Heinrich slipped his arm out from mine and settled it across my shoulders, as if bringing me under his wing. ‘Look, when I was posted to the field hospital for the first time, I had some hospital experience but not much. I had to learn everything by watching others when I could and by just doing it myself. Experience is the best teacher. Soon I was doing the basic procedures with my eyes closed. Trust me, you’ll be an expert before long and your superior will think himself lucky to have the best secretary in the department.’

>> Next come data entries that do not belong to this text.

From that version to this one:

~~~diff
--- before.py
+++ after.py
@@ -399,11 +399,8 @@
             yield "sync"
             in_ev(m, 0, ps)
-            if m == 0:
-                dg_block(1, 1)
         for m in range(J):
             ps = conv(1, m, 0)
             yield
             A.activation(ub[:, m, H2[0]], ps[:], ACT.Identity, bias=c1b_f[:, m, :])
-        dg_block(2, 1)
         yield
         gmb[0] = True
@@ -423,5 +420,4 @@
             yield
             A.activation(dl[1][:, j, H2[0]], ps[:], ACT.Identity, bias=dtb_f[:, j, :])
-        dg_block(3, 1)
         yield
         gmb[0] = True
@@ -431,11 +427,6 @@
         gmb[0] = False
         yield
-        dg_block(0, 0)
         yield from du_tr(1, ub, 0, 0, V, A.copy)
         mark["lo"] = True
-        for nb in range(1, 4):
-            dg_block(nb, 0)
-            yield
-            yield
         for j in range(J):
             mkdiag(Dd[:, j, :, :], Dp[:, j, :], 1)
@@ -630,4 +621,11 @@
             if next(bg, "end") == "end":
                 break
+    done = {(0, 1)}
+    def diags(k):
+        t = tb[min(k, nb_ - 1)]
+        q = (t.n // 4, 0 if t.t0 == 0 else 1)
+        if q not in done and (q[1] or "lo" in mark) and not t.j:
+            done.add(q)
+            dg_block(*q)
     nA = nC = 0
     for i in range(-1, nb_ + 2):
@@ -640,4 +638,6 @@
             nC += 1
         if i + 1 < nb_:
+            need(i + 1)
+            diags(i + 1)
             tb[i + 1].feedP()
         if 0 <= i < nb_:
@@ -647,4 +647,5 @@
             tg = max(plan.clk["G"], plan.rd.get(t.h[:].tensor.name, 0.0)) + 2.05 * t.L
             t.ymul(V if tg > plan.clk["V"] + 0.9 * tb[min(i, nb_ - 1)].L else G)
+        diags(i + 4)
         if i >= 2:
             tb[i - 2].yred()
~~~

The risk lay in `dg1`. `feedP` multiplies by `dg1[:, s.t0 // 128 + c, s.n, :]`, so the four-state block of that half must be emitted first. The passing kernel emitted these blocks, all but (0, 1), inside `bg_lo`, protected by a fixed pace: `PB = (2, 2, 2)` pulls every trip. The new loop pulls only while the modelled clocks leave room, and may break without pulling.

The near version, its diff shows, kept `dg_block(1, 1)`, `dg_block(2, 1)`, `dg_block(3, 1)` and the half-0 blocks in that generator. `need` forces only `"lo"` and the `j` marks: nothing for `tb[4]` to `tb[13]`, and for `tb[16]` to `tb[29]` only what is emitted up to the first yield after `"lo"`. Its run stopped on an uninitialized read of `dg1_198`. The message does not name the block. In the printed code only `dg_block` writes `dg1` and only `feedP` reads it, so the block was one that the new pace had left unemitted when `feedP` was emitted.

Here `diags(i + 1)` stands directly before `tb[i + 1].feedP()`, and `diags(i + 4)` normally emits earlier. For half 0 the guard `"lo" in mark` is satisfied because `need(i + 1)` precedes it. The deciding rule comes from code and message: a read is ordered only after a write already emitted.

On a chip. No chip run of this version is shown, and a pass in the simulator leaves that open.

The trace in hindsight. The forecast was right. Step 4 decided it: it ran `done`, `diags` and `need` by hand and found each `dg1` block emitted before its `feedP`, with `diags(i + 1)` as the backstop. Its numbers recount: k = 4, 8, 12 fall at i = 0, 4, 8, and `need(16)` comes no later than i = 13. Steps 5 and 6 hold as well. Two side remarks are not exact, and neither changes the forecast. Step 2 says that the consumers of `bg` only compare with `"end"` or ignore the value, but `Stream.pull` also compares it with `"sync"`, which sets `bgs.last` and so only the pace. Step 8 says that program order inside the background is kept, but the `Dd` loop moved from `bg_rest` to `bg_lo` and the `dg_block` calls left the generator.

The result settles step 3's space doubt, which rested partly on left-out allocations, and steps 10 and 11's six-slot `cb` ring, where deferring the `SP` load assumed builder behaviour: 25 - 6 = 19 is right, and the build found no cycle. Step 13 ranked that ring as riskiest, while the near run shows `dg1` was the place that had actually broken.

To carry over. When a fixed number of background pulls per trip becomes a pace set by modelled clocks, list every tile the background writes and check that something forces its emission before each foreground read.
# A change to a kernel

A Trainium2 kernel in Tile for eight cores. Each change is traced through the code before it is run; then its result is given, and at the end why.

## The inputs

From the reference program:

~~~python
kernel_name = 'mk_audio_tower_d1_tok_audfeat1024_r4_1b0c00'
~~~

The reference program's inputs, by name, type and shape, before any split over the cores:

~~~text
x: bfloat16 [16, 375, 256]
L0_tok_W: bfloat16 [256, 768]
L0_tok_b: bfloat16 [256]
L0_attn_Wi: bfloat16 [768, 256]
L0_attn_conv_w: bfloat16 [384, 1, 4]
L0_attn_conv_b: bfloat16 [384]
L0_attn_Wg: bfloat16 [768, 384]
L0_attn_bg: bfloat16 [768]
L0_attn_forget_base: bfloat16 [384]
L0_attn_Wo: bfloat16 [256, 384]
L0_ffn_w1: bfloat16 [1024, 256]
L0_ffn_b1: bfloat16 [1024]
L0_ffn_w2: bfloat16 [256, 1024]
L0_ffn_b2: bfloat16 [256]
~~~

I nodded and put my arm around his waist, snuggling in closer to his side. A cool breeze had whipped up suddenly, a sure sign that summer would soon be over and we would begin the long haul through winter. I would have been a much better photographer, I thought bitterly.

*

Heinrich and Bettina were right. Over time, I began to relax and the work came more naturally to me. Work became less of a chore and I enjoyed the sense of accomplishment at the end of each day. I also noticed the oberinspektor’s hunched shoulders gradually drop and his perpetual frown soften as the strain on him lessened. Constantly aware of his presence, my heart leapt as I realised that my hard work was making a difference to him. Much to my chagrin, I felt my eyes often slip across to him throughout the day, watching him surreptitiously, unable to stop myself. I was ashamed of my infatuation. I was engaged to Heinrich whom I would soon make a life with, but the oberinspektor had stirred something within me that I had never felt before. He captivated me in a way Heinrich never had. It left me feeling unsettled.